Algorithm to find the global minimal distance between item pairs

Question

The items a-d are to be paired with items 0-3 in such a way that the total distance between all item pairs are minimized. For example, this matrix could describe the distance between each item in the first group and an item in its counterpart group:

[[2, 2, 4, 9],
 [4, 7, 1, 1],
 [3, 3, 8, 3],
 [6, 1, 7, 8]]

This is supposed to mean that the distance 'a' -> '0' is 2, from 'a' -> '1' is 2, from 'a' -> '2' is 4, 'a' -> '3' is 9. From 'b' -> '0' it is 4 and so on.

Is there an algorithm that can match each letter with a digit, so that the total distance is minimized? E.g.:

[('a', 1), ('b', 3), ('c', 0), ('d', 2)]

Would be a legal solution with total distance: 2 + 1 + 3 + 7 = 13. Brute forcing and testing all possible combinations is not possible since the real world has groups with much more than four items in them.

Answer 1

This is a classic optimization task for bipartite graphs and can be solved with the Hungarian algorithm/method.

Answer 2

This can be solved by treating it as an instance of a weighted bipartite matching problem.

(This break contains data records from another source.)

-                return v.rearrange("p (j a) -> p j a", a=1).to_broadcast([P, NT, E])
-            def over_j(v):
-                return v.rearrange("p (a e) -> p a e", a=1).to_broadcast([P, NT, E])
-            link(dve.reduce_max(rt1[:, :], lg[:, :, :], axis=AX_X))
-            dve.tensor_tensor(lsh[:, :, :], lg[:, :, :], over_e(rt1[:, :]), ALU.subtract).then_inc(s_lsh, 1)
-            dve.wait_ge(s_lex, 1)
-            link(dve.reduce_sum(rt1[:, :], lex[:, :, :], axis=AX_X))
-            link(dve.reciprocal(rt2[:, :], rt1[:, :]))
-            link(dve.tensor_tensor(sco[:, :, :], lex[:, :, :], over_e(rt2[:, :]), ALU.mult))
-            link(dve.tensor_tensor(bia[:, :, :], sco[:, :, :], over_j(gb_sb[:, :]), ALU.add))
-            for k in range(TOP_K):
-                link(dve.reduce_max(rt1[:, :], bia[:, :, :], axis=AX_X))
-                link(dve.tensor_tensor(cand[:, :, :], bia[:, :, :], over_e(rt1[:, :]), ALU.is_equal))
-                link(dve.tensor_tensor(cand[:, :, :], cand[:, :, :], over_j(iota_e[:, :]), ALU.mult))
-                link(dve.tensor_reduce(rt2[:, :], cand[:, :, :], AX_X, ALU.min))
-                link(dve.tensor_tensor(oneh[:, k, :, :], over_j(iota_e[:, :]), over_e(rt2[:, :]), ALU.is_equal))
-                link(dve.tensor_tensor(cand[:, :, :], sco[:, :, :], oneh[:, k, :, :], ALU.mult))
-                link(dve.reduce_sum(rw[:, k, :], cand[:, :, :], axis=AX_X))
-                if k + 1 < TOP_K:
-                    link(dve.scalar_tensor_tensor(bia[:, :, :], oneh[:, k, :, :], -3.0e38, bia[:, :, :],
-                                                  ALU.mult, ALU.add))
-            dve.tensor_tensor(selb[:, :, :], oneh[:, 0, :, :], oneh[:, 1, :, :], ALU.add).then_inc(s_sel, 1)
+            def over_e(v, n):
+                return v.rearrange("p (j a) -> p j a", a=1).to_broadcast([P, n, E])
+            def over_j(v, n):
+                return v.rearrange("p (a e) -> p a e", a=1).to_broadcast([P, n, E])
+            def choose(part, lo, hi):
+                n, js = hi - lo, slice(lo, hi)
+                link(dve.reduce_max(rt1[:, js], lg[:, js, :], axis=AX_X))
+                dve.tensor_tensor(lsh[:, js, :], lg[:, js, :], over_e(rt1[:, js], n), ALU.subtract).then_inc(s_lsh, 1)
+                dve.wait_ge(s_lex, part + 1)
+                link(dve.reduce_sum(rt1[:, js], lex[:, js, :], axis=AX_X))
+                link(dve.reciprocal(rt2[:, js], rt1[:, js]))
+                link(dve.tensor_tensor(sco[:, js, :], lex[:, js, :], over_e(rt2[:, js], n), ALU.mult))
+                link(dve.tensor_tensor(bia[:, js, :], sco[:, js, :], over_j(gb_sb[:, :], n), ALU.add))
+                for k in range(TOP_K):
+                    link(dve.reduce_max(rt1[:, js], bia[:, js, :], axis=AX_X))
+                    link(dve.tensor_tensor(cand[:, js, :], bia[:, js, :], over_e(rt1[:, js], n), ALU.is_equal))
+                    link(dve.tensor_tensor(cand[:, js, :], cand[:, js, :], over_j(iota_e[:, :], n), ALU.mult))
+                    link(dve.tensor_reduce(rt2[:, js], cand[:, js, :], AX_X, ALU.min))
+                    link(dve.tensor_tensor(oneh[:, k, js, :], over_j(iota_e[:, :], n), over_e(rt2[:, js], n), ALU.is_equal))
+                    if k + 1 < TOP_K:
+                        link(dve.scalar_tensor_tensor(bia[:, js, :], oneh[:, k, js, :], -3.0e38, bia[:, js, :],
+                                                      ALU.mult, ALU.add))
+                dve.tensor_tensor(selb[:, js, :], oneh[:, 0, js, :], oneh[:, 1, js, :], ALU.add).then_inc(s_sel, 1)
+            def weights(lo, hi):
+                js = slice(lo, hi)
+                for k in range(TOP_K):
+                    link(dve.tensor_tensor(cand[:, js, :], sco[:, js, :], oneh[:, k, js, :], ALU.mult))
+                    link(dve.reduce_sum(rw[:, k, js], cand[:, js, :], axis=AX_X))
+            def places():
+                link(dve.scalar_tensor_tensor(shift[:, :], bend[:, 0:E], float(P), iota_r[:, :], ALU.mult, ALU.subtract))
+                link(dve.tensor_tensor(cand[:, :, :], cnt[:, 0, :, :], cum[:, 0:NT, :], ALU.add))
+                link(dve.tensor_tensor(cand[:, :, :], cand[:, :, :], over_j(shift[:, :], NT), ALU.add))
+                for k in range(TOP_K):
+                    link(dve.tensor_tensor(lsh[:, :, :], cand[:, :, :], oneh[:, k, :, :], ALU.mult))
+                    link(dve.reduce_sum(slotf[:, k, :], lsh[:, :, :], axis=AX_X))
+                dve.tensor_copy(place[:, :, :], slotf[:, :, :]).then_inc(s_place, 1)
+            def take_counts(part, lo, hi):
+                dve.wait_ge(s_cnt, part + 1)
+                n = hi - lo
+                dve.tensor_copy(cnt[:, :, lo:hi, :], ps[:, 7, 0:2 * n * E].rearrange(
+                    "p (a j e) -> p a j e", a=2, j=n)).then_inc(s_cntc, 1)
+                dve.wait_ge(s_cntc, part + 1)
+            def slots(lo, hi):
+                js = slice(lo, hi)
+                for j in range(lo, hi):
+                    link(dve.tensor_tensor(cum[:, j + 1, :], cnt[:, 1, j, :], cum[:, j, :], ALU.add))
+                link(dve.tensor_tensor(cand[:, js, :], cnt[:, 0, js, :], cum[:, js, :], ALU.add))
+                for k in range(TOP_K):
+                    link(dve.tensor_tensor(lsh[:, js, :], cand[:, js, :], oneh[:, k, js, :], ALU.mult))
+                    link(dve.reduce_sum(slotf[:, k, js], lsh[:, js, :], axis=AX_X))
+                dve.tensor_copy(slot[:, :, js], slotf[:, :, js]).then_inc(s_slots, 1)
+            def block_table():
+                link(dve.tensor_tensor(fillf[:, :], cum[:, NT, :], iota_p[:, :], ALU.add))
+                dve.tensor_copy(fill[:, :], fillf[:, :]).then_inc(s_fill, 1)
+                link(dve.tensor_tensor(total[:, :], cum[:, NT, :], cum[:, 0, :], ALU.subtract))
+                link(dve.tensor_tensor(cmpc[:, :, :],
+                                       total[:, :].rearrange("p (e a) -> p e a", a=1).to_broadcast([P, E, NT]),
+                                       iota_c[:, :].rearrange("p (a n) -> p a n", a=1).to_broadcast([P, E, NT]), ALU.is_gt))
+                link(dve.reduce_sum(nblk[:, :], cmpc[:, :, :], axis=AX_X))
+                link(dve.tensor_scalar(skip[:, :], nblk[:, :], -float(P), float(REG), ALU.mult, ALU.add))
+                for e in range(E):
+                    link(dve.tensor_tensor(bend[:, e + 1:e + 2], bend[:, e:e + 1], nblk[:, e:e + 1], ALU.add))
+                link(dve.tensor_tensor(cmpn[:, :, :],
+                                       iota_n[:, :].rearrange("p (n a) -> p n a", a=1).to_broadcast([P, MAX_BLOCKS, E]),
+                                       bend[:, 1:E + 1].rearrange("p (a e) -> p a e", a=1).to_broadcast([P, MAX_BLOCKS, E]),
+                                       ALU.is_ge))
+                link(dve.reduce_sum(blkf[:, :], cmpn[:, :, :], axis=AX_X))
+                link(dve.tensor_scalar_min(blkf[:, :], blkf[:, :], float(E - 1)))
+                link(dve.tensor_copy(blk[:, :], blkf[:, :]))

The idea is to treat the elements a-d and 0-3 as nodes in a graph, where each lettered node is connected to each numbered node with an edge whose weight is specified by the matrix. Once you have this graph, you want to find a set of edges matching letters to numbers in a way where each node is only connected to at most one edge. Such a set of edges is called a matching, and since you want to minimize the distance you are looking for a minimum-cost matching.

As yi_H points out, this problem is well-studied and has many good polynomial-time algorithms. The Hungarian Algorithm is perhaps the most famous algorithm for the problem, but others have been invented since then that are asymptotically (or practically) faster.

This problem is worth remembering, since it arises in many circumstances. Any time you need to assign items in one group to items in another, check whether you can reduce the problem to bipartite matching. If so, you've almost certainly found a fast solution to the initial problem.